Data extracted from a collection:
[Start of Attachment]

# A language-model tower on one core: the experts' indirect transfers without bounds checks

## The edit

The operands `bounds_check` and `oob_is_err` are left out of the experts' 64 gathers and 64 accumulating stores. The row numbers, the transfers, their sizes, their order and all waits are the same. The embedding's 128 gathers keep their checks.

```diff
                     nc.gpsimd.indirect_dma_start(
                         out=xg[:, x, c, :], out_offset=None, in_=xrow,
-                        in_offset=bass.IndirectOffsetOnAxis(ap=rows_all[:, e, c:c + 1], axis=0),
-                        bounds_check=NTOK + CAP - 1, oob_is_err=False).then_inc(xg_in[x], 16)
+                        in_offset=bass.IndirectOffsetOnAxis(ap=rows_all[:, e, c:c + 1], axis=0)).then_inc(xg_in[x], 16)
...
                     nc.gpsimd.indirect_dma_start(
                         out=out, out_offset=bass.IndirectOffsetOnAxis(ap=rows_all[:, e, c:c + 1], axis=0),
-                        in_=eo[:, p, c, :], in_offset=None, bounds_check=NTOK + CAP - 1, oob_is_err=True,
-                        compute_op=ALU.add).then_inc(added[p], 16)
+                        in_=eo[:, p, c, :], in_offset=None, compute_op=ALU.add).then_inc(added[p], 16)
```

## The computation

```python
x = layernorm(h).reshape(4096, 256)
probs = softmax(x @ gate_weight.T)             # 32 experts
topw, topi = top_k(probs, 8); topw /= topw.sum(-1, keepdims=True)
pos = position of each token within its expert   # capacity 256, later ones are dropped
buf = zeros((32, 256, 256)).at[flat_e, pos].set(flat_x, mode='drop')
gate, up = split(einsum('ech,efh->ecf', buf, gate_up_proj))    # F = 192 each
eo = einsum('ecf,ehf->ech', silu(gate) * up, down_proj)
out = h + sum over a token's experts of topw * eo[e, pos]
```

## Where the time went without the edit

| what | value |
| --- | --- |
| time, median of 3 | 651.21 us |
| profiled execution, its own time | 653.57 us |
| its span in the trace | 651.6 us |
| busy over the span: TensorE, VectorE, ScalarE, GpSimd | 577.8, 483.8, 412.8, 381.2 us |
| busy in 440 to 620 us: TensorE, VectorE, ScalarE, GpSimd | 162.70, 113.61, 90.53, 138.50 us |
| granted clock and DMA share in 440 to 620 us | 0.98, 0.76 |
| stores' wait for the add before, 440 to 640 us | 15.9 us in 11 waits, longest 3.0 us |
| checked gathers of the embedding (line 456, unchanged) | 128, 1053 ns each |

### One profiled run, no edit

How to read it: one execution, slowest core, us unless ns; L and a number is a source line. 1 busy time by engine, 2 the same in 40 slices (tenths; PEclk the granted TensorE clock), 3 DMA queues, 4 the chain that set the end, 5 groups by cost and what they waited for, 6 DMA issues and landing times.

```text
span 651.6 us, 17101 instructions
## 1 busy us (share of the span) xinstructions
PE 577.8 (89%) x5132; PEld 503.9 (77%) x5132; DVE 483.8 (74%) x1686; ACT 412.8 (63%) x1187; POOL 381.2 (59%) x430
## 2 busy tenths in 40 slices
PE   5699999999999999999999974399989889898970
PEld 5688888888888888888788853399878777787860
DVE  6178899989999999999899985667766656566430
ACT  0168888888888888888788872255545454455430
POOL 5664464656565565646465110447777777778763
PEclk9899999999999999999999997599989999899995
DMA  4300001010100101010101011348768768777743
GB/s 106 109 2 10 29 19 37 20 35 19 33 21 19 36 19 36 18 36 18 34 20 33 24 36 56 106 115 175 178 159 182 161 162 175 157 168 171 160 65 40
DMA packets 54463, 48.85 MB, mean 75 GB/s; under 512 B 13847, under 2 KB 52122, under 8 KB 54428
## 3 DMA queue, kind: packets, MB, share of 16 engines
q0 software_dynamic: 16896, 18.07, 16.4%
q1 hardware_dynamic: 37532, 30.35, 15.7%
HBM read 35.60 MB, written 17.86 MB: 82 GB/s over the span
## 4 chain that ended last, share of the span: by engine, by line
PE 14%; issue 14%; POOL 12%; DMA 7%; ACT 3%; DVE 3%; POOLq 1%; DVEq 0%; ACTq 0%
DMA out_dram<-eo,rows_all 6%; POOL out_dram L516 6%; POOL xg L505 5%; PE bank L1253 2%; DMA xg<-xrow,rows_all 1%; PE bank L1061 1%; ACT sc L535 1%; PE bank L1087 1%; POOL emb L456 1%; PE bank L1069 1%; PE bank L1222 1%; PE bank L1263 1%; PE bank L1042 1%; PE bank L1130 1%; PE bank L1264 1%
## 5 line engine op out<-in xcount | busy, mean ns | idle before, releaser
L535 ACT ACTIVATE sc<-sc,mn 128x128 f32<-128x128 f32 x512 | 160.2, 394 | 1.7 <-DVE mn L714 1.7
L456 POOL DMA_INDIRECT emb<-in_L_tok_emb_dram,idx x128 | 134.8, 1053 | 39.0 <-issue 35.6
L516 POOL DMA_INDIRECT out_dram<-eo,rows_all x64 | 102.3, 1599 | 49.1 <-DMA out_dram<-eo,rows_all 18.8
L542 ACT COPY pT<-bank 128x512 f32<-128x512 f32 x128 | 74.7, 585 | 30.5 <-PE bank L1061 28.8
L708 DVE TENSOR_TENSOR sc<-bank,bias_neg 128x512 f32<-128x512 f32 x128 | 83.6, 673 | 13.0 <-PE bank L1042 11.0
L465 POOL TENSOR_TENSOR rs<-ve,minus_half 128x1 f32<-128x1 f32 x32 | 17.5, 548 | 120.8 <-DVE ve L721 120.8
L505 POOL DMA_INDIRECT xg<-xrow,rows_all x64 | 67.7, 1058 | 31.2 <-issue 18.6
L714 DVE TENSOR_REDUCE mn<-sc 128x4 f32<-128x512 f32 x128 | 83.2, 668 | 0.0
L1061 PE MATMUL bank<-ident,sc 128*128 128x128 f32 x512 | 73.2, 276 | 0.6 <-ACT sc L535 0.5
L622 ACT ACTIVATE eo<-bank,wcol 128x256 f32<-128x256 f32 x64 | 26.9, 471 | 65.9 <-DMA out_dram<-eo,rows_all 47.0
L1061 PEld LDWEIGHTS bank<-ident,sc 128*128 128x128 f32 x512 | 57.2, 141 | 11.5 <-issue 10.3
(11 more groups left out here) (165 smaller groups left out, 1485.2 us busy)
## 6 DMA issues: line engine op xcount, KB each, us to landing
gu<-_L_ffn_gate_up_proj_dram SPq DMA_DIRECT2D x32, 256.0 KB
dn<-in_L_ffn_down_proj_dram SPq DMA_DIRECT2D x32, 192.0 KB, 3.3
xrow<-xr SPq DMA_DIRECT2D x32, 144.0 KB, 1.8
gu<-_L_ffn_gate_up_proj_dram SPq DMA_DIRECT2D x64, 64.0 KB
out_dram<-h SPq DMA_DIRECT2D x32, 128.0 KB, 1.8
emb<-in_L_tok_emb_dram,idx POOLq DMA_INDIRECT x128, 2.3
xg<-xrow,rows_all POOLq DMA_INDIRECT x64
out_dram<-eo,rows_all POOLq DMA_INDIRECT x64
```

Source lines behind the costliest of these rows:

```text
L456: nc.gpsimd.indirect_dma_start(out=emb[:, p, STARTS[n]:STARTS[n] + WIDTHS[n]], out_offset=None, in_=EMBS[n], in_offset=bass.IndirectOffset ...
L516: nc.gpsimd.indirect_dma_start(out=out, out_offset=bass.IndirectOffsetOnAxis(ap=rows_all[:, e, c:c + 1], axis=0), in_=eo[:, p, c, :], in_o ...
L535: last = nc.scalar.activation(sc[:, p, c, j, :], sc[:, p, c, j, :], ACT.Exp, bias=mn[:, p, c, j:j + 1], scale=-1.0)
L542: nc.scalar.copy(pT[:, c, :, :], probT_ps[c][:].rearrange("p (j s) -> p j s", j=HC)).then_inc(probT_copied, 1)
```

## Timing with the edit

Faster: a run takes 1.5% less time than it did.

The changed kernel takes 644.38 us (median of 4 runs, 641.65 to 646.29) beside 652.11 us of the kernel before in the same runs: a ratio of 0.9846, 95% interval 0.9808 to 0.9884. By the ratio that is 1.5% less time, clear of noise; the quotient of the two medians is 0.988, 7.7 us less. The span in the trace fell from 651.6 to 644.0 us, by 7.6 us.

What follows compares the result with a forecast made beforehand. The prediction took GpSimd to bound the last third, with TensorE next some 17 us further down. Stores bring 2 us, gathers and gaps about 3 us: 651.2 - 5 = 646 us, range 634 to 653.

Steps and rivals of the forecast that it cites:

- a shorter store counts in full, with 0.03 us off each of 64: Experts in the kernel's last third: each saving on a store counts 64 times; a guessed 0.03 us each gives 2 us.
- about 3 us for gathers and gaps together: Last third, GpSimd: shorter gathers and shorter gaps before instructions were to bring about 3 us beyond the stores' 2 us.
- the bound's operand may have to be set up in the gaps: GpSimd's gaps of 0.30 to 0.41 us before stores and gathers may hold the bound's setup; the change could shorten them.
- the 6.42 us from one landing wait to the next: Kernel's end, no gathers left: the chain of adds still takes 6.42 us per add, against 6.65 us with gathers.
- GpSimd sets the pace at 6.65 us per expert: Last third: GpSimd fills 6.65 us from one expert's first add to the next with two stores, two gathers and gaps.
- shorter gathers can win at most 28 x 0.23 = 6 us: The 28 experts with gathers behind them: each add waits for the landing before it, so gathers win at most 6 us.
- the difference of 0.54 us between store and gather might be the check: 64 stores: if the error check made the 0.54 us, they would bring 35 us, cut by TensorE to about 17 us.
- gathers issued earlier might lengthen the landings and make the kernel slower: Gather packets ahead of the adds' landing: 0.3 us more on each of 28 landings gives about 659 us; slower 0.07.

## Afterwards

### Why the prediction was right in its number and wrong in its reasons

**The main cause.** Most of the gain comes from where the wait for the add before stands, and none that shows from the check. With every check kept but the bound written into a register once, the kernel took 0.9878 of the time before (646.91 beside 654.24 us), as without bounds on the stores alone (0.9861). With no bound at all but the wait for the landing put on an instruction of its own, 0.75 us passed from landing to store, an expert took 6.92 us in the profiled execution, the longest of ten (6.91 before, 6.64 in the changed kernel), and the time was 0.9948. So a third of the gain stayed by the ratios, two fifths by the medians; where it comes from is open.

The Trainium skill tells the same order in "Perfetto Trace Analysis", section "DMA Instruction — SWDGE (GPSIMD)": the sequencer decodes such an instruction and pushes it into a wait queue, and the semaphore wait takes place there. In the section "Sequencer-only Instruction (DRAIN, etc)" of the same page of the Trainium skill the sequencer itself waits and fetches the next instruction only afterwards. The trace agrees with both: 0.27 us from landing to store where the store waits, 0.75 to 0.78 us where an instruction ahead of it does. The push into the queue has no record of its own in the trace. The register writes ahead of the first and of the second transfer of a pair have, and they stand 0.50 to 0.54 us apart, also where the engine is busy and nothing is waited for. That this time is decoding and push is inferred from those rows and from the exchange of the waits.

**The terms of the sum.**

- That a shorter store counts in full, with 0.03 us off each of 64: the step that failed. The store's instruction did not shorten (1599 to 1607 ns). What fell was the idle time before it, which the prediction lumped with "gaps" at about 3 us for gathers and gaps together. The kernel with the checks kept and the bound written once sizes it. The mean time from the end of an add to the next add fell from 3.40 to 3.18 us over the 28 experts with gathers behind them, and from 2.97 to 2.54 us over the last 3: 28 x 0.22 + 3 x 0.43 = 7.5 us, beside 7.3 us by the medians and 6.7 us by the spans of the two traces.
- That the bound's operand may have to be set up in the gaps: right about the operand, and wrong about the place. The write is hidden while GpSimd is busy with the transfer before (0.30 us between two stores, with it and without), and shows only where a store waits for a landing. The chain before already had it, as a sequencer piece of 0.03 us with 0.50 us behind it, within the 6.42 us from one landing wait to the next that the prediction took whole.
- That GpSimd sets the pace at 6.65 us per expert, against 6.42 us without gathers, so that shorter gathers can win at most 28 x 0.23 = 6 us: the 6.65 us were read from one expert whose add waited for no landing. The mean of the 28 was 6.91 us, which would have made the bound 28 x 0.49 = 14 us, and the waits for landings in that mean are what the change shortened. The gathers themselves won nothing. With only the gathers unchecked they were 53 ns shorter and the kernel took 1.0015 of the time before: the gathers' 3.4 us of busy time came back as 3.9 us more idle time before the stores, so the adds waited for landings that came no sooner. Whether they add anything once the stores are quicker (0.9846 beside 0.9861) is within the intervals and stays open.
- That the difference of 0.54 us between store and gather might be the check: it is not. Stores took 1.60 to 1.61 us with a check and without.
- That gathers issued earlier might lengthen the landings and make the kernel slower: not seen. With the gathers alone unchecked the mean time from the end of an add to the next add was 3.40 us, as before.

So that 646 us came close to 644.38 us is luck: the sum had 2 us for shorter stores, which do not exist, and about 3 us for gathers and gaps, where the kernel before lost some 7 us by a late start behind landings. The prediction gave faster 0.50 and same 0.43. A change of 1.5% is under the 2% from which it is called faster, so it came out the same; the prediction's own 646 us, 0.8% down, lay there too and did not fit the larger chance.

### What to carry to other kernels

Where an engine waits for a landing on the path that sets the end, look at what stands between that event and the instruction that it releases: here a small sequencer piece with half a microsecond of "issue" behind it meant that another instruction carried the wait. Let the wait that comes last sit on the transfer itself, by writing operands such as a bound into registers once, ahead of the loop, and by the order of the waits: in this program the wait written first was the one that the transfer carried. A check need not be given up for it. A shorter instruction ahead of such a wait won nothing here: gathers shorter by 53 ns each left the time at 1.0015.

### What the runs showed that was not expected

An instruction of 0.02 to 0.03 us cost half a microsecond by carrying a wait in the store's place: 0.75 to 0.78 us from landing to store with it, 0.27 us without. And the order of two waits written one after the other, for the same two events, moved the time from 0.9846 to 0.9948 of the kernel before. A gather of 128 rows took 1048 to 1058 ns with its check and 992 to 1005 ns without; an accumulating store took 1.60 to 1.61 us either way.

[End of Attachment]

Requirement -
In the lines above, find the word "packets" and copy every line it occurs in.

Your solution -
DMA packets 54463, 48.85 MB, mean 75 GB/s; under 512 B 13847, under 2 KB 52122, under 8 KB 54428
## 3 DMA queue, kind: packets, MB, share of 16 engines
- gathers issued earlier might lengthen the landings and make the kernel slower: Gather packets ahead of the adds' landing: 0.3 us more on each of 28 landings gives about 659 us; slower 0.07.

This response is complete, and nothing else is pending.